[Items listed in a dataset]
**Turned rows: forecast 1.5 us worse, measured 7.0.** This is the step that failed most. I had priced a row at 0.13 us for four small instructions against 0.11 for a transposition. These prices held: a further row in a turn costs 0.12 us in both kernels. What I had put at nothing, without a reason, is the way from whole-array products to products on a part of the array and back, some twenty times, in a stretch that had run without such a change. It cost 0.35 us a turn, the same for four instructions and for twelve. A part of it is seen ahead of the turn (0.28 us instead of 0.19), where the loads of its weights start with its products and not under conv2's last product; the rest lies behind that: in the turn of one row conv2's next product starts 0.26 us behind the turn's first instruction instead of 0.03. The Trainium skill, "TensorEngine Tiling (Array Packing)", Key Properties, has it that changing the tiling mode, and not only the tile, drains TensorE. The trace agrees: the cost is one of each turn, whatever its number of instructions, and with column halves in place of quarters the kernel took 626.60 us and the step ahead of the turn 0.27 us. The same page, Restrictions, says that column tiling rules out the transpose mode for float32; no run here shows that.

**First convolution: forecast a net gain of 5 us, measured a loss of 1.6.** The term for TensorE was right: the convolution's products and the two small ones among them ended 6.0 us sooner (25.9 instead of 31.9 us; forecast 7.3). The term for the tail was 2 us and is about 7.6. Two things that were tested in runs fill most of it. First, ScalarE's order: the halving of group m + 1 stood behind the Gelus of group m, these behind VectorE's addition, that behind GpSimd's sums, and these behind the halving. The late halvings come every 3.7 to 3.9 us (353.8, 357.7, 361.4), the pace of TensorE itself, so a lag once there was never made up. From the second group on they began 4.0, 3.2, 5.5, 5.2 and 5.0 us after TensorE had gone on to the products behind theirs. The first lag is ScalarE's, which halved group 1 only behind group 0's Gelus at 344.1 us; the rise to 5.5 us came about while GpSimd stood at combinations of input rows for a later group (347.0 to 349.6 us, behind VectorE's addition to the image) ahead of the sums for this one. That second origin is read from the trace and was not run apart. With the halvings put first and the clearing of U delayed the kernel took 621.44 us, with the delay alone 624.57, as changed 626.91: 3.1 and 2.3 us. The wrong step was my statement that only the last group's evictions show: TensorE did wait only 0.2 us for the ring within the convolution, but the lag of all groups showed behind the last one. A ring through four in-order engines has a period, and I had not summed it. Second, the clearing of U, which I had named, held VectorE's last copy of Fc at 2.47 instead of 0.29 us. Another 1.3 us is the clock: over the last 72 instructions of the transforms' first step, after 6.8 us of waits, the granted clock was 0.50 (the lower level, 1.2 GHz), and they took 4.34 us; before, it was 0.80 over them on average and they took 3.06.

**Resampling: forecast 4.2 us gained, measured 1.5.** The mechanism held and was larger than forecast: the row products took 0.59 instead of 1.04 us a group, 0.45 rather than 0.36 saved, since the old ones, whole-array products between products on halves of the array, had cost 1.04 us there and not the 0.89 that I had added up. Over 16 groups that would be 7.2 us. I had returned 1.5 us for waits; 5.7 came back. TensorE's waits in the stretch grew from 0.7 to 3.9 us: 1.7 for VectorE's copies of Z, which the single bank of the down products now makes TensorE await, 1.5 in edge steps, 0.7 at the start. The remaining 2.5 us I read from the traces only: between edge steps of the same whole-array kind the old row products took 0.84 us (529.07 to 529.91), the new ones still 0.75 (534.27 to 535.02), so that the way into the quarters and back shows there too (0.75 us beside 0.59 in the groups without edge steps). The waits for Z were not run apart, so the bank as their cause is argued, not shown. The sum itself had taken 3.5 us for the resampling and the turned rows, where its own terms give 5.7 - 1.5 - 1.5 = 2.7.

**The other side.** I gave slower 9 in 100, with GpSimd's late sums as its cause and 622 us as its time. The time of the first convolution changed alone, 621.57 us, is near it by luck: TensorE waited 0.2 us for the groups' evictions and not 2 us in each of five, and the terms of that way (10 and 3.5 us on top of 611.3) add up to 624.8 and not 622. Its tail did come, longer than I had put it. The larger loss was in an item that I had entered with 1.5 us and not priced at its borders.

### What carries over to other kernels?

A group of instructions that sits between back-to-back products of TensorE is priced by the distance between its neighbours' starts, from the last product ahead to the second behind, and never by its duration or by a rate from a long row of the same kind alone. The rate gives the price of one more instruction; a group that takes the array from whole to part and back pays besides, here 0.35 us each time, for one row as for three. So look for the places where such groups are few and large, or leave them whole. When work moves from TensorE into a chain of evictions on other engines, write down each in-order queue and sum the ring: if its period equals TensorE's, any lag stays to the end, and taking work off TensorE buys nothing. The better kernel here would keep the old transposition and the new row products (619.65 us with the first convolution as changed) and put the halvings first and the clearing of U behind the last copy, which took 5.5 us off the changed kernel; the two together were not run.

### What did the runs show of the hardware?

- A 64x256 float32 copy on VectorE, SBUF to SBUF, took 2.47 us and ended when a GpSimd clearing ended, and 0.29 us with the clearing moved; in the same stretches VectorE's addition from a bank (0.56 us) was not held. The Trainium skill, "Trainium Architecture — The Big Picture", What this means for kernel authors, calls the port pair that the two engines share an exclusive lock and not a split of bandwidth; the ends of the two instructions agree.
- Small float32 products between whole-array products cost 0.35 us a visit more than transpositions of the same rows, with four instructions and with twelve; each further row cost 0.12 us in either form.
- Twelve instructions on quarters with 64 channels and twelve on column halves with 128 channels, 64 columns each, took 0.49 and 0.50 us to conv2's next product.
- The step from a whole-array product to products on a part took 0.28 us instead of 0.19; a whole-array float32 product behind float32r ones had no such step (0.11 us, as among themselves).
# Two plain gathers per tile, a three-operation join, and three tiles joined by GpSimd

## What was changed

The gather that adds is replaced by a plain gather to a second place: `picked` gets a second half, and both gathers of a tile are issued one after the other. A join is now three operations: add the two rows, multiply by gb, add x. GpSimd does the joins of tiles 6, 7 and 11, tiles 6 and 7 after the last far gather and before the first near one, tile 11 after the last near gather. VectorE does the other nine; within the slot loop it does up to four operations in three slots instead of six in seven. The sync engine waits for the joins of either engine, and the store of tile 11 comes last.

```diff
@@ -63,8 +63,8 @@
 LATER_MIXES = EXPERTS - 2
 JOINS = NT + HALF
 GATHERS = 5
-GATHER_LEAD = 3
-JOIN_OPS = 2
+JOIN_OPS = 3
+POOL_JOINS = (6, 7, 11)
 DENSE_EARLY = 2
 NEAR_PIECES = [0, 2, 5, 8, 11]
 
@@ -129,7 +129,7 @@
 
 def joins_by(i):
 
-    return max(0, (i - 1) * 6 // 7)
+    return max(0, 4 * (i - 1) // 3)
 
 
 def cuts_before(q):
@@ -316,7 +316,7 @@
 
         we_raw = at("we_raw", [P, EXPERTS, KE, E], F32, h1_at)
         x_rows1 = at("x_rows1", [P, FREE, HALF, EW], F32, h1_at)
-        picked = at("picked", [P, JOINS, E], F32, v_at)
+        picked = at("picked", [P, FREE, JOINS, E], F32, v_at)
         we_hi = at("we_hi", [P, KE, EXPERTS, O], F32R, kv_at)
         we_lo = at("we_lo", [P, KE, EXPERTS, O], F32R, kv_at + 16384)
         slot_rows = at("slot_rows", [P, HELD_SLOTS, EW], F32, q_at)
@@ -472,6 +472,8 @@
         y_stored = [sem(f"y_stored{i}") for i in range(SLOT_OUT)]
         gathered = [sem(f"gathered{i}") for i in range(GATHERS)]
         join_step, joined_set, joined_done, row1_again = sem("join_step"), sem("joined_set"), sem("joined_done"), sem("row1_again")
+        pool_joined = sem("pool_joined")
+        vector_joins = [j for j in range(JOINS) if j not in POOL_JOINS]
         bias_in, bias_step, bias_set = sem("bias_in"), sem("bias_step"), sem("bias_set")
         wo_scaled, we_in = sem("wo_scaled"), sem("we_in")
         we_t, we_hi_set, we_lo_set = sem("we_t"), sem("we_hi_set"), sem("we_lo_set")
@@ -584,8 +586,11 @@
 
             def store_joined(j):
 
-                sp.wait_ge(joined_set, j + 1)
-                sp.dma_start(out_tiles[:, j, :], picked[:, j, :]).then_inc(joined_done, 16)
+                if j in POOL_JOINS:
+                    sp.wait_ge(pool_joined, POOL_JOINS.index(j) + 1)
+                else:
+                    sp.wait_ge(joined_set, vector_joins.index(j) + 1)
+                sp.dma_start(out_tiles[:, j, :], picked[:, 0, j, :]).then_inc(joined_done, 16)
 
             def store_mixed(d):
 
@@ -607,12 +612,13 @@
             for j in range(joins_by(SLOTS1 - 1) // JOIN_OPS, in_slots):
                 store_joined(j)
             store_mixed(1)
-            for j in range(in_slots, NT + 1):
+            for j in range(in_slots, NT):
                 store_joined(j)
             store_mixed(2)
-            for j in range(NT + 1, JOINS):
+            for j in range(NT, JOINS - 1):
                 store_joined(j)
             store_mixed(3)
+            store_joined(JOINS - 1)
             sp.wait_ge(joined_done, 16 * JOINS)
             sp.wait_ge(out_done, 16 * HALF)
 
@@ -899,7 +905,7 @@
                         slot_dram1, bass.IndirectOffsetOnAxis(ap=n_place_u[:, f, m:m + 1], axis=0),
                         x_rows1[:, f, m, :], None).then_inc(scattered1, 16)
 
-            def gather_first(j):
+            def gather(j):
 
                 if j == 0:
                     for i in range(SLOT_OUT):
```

INSTRUCTIONS FOR THE TASK:
Using the records above, pull out each line where the word "index" occurs.

WRITTEN SOLUTION:
+                    sp.wait_ge(pool_joined, POOL_JOINS.index(j) + 1)
+                    sp.wait_ge(joined_set, vector_joins.index(j) + 1)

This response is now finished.